Movies2010-5-25By: Classical Staff

Reviewed by Marc Glassman

Leslie, My Name is Evil
Reg Harkema, director & script
Starring: Kristen Hager (Leslie), Gregory Smith (Perry), Kristin Adams (Dorothy), Kaniehtiio Horn (Katie), Ryan Robbins (Charlie), Peter Keleghan (Walter), Don McKellar (Prosecutor), Travis Milne (Bobby), Tracy Wright (Leslie’s Mom), Peter MacNeill (Judge)

Baby boomers remember Charlie Manson and his murderous “family” all too well. The killings of Sharon Tate and her friends in early August, 1969, followed the next day by the murders of the LaBiancas horrified a generation just a week away from its purportedly defining event, the Woodstock festival of “peace and music.”

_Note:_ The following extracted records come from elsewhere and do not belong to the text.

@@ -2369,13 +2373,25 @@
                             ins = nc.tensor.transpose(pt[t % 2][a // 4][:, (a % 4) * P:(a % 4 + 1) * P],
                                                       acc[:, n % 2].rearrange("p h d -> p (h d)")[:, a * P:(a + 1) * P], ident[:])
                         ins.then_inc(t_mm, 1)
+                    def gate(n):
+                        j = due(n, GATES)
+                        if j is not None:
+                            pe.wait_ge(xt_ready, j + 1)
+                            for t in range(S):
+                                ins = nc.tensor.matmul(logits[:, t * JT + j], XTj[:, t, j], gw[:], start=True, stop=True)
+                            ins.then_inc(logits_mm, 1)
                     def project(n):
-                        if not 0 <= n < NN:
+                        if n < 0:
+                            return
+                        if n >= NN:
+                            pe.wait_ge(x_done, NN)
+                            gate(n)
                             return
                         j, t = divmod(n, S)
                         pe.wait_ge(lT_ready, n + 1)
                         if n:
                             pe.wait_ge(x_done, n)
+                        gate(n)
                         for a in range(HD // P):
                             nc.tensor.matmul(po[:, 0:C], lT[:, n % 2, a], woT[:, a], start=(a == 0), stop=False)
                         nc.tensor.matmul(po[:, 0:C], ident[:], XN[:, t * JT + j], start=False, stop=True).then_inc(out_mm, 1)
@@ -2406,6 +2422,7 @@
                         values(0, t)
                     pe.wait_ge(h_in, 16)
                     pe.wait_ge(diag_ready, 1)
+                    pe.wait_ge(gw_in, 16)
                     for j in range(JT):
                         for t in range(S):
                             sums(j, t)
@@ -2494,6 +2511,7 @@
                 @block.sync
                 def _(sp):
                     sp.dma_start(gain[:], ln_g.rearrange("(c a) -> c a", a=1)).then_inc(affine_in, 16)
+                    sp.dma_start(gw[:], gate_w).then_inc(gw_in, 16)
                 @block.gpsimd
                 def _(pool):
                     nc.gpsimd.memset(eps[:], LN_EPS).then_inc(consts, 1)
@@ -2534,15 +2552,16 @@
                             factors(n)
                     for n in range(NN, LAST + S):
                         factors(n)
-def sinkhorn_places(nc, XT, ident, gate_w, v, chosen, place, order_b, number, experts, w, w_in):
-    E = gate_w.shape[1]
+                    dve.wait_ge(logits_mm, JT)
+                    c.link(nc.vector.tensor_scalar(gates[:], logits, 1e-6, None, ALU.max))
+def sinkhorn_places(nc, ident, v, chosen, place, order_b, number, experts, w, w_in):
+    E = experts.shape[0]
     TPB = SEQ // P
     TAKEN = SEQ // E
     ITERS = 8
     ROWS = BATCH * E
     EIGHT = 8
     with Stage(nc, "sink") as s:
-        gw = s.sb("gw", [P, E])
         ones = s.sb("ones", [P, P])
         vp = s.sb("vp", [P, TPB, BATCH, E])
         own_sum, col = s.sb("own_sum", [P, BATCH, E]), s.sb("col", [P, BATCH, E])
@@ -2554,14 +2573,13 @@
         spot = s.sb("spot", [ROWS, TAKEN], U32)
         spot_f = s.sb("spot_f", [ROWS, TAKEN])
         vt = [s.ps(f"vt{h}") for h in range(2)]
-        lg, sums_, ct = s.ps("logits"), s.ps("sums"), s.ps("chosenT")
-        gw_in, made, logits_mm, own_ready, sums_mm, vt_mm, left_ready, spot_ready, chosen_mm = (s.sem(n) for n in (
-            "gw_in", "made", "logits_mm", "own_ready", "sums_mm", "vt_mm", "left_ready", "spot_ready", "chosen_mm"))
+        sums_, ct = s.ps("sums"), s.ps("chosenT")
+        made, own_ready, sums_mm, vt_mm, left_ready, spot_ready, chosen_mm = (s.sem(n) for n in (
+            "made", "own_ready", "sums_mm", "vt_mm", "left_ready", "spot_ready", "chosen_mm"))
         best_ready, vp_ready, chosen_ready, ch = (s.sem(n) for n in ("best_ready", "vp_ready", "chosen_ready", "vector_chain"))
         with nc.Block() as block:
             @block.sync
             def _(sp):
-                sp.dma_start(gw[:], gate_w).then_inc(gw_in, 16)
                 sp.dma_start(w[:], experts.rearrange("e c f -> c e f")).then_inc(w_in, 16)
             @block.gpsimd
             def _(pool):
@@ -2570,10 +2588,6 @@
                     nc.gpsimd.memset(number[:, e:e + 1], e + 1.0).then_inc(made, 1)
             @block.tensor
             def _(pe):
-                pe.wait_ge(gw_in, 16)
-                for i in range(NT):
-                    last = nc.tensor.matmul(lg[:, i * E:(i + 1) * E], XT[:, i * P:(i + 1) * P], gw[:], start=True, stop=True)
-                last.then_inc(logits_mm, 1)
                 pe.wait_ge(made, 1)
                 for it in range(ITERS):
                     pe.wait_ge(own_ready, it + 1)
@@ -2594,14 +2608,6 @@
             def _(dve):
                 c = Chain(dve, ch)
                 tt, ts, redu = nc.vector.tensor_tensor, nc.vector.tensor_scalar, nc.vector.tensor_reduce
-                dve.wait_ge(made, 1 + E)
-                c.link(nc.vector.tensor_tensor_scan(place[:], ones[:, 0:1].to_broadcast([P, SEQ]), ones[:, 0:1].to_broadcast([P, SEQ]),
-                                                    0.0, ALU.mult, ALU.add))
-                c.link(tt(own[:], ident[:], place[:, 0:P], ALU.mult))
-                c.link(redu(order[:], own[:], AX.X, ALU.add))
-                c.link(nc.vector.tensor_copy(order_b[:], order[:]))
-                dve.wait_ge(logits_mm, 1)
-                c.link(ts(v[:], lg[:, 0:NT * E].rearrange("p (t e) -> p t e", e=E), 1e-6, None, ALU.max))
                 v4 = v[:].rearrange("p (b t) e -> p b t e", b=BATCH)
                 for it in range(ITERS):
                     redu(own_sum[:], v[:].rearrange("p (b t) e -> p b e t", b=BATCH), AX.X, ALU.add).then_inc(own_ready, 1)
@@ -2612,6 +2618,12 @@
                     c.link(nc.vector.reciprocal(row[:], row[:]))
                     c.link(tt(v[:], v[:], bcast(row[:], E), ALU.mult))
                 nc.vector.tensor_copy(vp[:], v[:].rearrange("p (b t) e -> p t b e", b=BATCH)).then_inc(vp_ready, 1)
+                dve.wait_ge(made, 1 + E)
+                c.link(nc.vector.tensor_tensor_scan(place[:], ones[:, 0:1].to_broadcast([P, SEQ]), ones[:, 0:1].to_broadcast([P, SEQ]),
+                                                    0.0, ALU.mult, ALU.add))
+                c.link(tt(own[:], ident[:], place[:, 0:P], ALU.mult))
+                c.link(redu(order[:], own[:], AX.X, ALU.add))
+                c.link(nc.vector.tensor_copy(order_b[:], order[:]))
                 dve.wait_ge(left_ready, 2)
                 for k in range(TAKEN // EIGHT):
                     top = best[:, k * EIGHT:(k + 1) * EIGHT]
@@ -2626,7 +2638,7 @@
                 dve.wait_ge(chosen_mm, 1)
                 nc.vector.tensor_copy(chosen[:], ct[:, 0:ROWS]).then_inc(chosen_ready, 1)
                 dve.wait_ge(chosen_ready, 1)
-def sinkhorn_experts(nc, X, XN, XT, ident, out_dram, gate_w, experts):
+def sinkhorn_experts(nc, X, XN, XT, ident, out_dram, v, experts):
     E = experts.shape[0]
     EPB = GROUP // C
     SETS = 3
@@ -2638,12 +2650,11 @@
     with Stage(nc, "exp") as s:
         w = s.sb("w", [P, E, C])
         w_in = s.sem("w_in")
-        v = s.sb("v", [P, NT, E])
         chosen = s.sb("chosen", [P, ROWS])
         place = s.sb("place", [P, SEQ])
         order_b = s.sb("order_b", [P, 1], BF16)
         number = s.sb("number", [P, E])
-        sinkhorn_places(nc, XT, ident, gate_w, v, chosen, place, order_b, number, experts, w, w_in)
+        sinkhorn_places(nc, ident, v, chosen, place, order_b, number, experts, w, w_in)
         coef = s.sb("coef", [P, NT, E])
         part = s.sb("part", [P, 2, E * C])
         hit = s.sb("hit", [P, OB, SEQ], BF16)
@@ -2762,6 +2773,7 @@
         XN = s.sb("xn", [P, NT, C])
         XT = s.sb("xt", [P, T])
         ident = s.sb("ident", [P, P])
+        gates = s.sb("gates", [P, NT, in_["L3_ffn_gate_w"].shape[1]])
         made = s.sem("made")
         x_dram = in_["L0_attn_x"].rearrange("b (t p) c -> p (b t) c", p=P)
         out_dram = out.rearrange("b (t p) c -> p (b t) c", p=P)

Manson directed the killings, using members of his tribe of followers, Tex Watson, Susan Atkins, Patricia Krenwinkel and Leslie van Houten. All were given death sentences, later commuted to life-terms due to a change in California law. And there they remain, in prison, except for Atkins, who died from cancer fairly recently.

This unsavory but compelling story is the subject of Reg Harkema’s latest foray into 1960s culture. His previous directorial efforts, A Woman is A Woman and Monkey Warfare, were informed by Harkema’s love of French New Wave radical Jean-Luc Godard’s aesthetics and fascination with the fate of revolutionaries from that era.

This time around, he confronts the Sixties head-on, by creating a story where Perry, a young conservative all-American boy has to deal with his infatuation for Leslie van Houten while he’s a member of the jury during the Manson Family trial. The film is outrageously comic in fits and starts, with Perry’s chaste past contrasting with van Houten’s promiscuity–once she meets Manson.

But unlike Monkey Warfare, which mixed the pathos of a couple (Don McKellar and Tracy Wright—both of whom are also in Leslie) tied together by their shared past with a tale of contemporary anarchical excess, this film is a bombastic, openly comic look backwards. And the film is funny—but not that funny. Too much of Leslie, My Name is Evil revolves around an unresolved two-hander: Perry’s lust for Leslie and her oblivious attitude towards him. Their one exchange isn’t meaningful enough to make the strategy work.

Only McKellar as the Prosecuting Attorney, Peter Keleghan as Perry’s very right-wing Dad and Kristen Hager and Kaniehtiio Horn as two of the Manson girls seem to be truly “in” on Harkema’s joking approach to the material. The rest, including Gregory Smith as Perry, play it straight, which is not a good thing. I mean, we all knew that wasn’t hip even then, Man. And that was 40 years ago.

The very talented Mr. Harkema, who is also an excellent editor for other directors including Bruce McDonald and McKellar, will no doubt rebound from this interesting but not ultimately successful excursion into America’s long-lost counter-culture.